Может быть, Вы ответите мне, хотя двумя словами? Ответьте!

13 октября

Опять пишу Вам ночью, уже в спальне, мучимая непонятным желанием сказать то, что так легко обозвать наивностью, что скажется, во всяком случае, не так, как чувствуется. А хочется мне сказать, в сущности, очень немногое: только то, что мне очень грустно, очень жаль себя – и что я все-таки счастлива этой грустью и тем, что мне жаль себя. Мне грустно думать, что я где-то в чужой стране, на самых западных берегах Европы, на какой-то вилле за городом, среди осенней ночной темноты и тумана с моря, идущего вплоть до Америки. Грустно, что я одна не только в этой уютной и прелестной комнате, но и во всем мире. И всего грустней, что Вы, которого я выдумала и от которого уже чего-то жду, так бесконечно далеко от меня и так мне неведомы и, конечно, что бы я там ни говорила, так чужды мне и так правы в этом…

В сущности, все в мире прелестно, даже вот этот абажур на лампе, и ее золотистый свет, и сверкающее белье на моей уже открытой постели, и мой халат, моя нога в туфле, и моя худая рука в широком рукаве. И всего бесконечно жаль: к чему все? Все проходит, все пройдет, и все тщетно, как и мое вечное ожидание чего-то, заменяющее мне жизнь…

Очень прошу – напишите мне. Конечно, два-три слова, только для того, чтобы я знала, что Вы слышите меня.
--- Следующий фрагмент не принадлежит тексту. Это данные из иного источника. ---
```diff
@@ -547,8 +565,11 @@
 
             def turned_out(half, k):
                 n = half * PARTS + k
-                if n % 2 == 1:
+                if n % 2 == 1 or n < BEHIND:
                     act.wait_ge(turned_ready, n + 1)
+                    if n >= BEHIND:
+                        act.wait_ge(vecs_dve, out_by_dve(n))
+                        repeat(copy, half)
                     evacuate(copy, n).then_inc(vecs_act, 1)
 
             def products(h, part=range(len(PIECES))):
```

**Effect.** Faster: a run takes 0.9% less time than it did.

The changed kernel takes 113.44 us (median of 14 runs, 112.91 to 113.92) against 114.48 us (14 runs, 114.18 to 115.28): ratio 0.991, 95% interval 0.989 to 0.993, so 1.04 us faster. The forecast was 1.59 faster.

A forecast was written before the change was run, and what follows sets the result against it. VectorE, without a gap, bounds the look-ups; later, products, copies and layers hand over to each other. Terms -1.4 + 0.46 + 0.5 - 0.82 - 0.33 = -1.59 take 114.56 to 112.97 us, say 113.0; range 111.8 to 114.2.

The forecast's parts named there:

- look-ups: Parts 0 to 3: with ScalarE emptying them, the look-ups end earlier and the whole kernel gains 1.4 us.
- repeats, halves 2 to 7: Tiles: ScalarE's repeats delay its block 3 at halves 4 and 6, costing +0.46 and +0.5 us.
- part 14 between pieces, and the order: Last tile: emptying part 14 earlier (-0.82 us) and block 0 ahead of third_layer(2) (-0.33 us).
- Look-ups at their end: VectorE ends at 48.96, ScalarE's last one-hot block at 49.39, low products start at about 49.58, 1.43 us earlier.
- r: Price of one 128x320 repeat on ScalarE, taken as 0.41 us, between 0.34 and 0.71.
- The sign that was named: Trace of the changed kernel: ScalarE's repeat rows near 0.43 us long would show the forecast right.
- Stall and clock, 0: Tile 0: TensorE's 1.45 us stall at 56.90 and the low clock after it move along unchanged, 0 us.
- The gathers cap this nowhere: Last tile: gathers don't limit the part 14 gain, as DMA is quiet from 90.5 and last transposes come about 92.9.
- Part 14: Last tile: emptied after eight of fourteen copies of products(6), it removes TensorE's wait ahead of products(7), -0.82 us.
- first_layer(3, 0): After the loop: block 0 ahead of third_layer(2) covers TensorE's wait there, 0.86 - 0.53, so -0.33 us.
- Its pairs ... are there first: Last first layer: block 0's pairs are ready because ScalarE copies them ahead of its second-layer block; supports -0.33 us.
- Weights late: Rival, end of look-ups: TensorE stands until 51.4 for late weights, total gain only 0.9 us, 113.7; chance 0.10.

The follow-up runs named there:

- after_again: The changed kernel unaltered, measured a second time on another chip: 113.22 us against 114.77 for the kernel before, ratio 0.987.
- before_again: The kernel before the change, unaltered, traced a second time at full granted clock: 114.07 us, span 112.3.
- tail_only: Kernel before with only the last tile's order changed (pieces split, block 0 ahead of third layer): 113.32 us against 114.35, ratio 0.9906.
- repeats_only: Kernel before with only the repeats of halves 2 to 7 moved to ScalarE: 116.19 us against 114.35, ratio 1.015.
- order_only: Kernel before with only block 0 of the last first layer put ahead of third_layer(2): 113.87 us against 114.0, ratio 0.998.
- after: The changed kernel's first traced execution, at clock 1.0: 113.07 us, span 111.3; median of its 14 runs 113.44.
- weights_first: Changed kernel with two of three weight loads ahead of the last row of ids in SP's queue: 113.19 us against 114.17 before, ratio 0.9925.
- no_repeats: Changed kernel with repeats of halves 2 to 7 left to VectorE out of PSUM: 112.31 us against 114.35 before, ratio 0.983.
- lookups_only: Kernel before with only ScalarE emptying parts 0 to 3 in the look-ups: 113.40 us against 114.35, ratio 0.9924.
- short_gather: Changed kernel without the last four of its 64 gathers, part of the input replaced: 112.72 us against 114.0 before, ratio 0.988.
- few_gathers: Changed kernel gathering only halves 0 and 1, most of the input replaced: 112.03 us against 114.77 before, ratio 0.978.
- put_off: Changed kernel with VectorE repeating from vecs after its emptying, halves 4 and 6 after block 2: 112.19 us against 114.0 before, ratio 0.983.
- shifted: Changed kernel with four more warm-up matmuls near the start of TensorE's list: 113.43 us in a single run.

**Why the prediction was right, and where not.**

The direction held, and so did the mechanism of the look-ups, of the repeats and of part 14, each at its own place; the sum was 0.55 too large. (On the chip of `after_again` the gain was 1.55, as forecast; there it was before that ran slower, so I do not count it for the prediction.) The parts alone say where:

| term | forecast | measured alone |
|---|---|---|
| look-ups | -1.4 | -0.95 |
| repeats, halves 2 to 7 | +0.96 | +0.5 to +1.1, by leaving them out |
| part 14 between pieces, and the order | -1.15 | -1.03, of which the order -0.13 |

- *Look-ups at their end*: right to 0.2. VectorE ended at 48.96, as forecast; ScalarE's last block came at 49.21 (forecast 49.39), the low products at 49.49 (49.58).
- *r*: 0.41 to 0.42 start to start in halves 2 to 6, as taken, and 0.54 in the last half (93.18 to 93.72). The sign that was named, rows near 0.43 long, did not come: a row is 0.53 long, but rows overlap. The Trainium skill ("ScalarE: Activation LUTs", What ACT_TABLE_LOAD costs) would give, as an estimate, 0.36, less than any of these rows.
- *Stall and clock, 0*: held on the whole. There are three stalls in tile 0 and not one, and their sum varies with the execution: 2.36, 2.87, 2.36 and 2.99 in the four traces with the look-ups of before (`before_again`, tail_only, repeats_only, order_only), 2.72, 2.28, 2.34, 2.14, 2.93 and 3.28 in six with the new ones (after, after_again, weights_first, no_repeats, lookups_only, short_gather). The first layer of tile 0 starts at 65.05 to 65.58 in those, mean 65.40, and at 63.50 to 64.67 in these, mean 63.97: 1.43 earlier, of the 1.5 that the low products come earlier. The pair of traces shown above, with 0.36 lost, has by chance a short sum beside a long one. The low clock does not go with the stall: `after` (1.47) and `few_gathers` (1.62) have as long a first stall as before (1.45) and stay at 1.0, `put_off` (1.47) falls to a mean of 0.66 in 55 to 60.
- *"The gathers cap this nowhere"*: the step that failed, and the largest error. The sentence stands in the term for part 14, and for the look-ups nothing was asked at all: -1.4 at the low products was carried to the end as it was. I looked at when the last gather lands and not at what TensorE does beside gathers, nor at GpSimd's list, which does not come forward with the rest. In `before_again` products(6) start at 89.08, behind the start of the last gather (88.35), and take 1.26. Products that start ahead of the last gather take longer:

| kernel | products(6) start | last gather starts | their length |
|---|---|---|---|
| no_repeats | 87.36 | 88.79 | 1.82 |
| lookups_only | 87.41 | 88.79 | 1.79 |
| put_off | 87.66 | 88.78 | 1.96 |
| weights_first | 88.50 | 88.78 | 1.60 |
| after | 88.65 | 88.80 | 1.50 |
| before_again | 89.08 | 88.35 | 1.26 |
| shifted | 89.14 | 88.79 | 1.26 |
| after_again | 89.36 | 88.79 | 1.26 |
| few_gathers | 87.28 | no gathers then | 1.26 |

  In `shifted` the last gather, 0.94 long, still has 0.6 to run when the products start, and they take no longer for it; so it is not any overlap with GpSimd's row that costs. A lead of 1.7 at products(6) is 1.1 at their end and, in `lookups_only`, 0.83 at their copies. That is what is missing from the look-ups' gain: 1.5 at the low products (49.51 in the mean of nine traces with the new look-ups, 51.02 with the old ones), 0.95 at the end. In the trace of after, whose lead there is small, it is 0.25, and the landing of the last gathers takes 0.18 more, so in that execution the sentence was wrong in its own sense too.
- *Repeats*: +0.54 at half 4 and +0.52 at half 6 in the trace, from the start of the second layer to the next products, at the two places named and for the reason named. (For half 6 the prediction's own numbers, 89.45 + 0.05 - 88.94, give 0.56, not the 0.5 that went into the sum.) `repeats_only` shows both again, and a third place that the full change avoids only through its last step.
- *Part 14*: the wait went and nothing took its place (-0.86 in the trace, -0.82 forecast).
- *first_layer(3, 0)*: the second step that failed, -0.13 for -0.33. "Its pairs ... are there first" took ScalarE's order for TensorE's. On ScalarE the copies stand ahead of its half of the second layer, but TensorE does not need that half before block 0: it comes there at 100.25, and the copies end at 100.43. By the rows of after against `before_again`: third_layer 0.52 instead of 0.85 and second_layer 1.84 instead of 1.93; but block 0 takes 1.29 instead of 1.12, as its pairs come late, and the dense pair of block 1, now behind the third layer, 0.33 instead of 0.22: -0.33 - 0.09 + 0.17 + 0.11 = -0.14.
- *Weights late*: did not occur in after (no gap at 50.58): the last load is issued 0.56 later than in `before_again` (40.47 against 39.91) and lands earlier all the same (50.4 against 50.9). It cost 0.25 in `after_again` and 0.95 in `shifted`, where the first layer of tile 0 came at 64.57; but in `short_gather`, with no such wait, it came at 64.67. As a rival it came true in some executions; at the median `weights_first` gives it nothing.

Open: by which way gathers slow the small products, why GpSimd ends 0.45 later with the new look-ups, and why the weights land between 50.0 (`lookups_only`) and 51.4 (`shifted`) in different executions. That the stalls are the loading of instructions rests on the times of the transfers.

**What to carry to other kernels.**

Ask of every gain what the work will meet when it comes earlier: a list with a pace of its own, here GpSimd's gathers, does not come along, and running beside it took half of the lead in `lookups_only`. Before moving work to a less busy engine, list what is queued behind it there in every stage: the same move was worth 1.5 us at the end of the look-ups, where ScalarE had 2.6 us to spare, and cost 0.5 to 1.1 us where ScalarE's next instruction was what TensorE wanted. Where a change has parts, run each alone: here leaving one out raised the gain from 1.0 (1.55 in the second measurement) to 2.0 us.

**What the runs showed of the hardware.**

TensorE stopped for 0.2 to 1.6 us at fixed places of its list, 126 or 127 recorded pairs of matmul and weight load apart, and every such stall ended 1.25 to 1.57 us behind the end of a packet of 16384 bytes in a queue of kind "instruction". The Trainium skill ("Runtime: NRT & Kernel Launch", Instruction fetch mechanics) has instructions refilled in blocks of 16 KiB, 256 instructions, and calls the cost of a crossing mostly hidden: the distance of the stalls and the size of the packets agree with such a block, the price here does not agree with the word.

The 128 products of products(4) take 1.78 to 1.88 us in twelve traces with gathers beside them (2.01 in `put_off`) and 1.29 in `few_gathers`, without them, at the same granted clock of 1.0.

Простите мою настойчивость.

15 октября

Это наш город, наш собор. Пустынные скалистые берега, – моя первая carte-postale[3] к Вам, – дальше, севернее. Но и город, собор – все угрюмо, черно у нас. Гранит, шифер, асфальт и дождь, дождь…

Да, напишите мне кратко, я очень хорошо понимаю, что Вам нечего сказать мне, кроме двух-трех слов, и, поверьте, ничуть не буду в обиде. Но напишите, напишите!

21 октября

Увы, письма от Вас нет. А прошло уже пятнадцать дней с тех пор, как я написала Вам в первый раз…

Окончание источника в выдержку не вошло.